Hi I’m the protagonist of a YA horror story. My name is something VERY SYMBOLIC like Persephone Underworld or Circe Evil-Lineage. Tho it seems vague, if you’re good at doing an allegory you’ll understand it’s a hint that my family has an evil, death-related history. Spoiler alert
“That chicken died for you” – how I get my kids to eat chicken
Hitting someone with overdraft fees is like whipping a footless man because he’s not running fast enough.
Whenever I utter the word ‘sober’ I wash my mouth out with alcohol.
If you pitch a non-superhero, non-remake, non-sequel film in Hollywood they send your family to a work camp.
7yo: Did you drink coffee before we were born?
Me: Yes
7yo: Did you eat pancakes?
Me: Yes
7yo: What didn’t you do?
Me: Talk while peeing.
Your kid says “don’t worry I take care of it” but you don’t know what “it” is.
a herd of people is called a crowd but a crowd full of introverts is called Les Misérables
Settle down lifeguard, I can swim, it’s just not pretty to watch.
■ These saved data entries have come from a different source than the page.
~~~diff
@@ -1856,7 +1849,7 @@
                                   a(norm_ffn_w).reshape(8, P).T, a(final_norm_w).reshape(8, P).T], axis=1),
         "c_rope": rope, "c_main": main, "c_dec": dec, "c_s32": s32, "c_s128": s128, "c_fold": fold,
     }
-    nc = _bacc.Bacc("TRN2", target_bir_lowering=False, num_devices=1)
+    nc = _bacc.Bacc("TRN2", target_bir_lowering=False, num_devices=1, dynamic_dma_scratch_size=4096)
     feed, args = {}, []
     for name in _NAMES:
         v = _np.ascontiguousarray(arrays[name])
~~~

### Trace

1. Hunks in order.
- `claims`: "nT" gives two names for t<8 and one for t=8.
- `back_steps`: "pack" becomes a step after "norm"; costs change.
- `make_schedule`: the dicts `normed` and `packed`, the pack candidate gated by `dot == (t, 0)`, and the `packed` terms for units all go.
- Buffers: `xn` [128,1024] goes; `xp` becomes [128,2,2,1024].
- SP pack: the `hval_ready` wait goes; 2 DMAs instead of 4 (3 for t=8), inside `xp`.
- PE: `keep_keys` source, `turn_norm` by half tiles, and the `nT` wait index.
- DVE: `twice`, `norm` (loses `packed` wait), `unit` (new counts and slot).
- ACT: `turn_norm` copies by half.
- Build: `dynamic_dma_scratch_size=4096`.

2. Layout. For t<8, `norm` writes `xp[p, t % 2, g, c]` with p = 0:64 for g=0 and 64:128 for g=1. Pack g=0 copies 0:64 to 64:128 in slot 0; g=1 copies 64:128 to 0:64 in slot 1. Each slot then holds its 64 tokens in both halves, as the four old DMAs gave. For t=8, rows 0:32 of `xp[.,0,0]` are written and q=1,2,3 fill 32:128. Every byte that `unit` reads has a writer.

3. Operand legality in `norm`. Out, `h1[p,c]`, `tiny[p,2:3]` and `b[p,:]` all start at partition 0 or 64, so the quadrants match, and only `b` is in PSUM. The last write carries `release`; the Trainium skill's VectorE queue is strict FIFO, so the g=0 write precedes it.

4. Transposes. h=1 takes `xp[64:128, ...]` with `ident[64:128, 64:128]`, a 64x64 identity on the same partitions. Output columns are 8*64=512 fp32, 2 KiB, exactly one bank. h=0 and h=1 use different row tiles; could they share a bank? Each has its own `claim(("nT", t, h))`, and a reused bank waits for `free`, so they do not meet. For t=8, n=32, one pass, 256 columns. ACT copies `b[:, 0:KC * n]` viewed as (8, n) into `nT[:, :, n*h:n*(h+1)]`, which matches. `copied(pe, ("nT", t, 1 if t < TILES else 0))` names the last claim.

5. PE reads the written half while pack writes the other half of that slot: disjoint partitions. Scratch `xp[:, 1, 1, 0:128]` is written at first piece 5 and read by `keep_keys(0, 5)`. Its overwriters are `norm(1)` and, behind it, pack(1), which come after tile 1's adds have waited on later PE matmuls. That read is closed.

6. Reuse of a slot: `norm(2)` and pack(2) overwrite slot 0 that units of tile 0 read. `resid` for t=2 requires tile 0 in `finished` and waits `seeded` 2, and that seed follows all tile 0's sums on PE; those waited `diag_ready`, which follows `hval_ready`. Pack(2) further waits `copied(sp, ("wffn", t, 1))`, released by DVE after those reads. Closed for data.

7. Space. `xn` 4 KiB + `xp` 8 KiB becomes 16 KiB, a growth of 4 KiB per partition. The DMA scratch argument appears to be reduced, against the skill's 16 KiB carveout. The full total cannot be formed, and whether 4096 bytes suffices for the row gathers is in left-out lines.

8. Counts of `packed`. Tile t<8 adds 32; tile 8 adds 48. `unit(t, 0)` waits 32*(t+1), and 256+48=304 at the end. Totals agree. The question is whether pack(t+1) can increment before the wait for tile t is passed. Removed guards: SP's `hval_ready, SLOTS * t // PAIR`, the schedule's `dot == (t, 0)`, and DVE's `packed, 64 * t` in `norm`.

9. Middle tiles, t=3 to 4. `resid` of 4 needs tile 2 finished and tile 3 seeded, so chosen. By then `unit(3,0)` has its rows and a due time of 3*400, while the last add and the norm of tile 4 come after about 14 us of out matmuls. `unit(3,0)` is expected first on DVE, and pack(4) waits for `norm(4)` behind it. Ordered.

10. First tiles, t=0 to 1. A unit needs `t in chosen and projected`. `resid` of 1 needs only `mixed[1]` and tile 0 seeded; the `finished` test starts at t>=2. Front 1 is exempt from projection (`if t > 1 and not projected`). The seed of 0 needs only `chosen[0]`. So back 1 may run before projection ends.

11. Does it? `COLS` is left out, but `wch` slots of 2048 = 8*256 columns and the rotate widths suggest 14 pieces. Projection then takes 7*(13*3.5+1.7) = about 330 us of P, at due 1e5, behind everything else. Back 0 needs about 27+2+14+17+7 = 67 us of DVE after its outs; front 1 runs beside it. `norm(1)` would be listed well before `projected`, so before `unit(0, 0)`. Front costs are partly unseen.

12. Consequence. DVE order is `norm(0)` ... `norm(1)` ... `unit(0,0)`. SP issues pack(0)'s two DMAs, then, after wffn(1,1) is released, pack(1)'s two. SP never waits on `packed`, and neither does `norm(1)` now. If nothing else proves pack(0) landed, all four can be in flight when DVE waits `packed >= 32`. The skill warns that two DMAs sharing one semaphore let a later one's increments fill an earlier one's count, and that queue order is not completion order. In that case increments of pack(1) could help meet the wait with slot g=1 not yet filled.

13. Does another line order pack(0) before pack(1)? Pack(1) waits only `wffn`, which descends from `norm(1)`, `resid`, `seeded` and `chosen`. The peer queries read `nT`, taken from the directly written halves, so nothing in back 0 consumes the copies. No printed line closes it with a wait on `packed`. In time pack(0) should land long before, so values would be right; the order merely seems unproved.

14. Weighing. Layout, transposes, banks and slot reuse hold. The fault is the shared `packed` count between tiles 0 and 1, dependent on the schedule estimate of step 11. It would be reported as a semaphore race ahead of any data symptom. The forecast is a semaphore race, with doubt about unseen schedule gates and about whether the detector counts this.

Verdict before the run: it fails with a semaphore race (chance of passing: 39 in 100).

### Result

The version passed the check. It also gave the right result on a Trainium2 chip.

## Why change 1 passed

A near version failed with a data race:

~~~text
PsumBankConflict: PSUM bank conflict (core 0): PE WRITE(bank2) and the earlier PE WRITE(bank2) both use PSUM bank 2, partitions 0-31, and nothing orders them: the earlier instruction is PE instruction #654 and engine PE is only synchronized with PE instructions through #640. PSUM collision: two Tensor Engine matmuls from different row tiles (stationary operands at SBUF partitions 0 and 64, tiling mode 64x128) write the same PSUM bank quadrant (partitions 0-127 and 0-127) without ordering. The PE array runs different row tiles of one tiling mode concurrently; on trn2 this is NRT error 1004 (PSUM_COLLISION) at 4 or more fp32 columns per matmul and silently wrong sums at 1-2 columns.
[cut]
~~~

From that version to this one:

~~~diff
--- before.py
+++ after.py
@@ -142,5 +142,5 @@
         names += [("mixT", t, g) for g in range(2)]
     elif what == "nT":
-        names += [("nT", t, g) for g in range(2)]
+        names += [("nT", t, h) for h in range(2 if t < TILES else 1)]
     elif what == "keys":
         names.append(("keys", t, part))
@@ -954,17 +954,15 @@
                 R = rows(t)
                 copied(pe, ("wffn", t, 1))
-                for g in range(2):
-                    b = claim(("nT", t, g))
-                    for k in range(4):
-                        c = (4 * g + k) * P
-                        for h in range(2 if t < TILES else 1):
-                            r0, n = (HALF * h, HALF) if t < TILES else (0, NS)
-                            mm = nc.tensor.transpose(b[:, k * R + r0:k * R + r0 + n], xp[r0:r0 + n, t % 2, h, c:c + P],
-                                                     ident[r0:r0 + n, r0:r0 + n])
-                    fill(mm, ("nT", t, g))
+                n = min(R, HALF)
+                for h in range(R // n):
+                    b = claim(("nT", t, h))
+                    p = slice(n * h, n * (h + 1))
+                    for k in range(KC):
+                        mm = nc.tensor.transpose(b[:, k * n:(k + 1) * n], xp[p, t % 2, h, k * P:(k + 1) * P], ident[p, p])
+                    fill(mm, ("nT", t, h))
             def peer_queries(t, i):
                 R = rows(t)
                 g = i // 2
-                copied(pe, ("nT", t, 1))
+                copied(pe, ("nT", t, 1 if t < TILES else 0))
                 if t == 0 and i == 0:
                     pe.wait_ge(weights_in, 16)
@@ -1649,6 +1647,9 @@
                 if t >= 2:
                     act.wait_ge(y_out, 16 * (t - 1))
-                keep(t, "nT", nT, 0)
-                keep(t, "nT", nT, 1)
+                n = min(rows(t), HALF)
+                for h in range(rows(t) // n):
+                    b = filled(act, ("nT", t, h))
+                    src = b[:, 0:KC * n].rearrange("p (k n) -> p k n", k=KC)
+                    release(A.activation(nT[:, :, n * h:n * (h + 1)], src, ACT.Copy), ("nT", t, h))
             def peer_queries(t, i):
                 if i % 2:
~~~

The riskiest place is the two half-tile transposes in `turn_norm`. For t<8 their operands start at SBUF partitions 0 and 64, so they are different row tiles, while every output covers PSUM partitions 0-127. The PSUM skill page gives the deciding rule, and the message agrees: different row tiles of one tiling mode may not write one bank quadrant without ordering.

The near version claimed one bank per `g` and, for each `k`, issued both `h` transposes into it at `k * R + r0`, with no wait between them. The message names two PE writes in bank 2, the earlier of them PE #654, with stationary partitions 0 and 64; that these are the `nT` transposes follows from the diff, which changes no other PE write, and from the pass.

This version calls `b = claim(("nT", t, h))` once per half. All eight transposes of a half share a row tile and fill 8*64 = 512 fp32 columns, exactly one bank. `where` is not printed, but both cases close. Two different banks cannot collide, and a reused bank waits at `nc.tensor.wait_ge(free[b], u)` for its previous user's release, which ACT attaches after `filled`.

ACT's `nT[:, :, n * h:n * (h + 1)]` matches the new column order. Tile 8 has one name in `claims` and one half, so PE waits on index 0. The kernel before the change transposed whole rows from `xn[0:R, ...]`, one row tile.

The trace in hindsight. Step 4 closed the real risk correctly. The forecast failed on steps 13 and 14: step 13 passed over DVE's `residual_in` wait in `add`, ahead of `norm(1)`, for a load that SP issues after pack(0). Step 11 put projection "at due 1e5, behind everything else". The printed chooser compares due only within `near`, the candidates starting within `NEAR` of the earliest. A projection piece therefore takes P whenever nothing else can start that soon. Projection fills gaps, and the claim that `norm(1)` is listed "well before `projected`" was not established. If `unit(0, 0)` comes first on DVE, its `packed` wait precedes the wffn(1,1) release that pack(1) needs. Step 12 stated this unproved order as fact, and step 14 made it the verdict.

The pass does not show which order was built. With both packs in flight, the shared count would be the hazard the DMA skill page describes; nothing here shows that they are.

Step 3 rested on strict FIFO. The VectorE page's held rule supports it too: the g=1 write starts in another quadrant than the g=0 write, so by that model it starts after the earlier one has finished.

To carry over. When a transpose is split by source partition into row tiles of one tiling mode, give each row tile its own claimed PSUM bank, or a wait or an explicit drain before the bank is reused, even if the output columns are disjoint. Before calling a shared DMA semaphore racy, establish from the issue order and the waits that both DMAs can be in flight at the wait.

(my first day as a transformer)
optimus prime: Transformers, roll out!
Me:*transforms into hotdog cart* CAN I GET A PUSH HERE
Just played that Facebook game where an app tells you what state you’re best suited to be in and I was disappointed it didn’t say unconscious.
Cat: I think i have a rash.
Doctor Dog: WE SHOULD AMPUTATE YOUR HEAD
Stop picking up fawns.
You are not a Disney princess.
And even if you are, don’t.
My nana sleeps about four hours a night. That’s four whole hours I can use her wig to train my owl.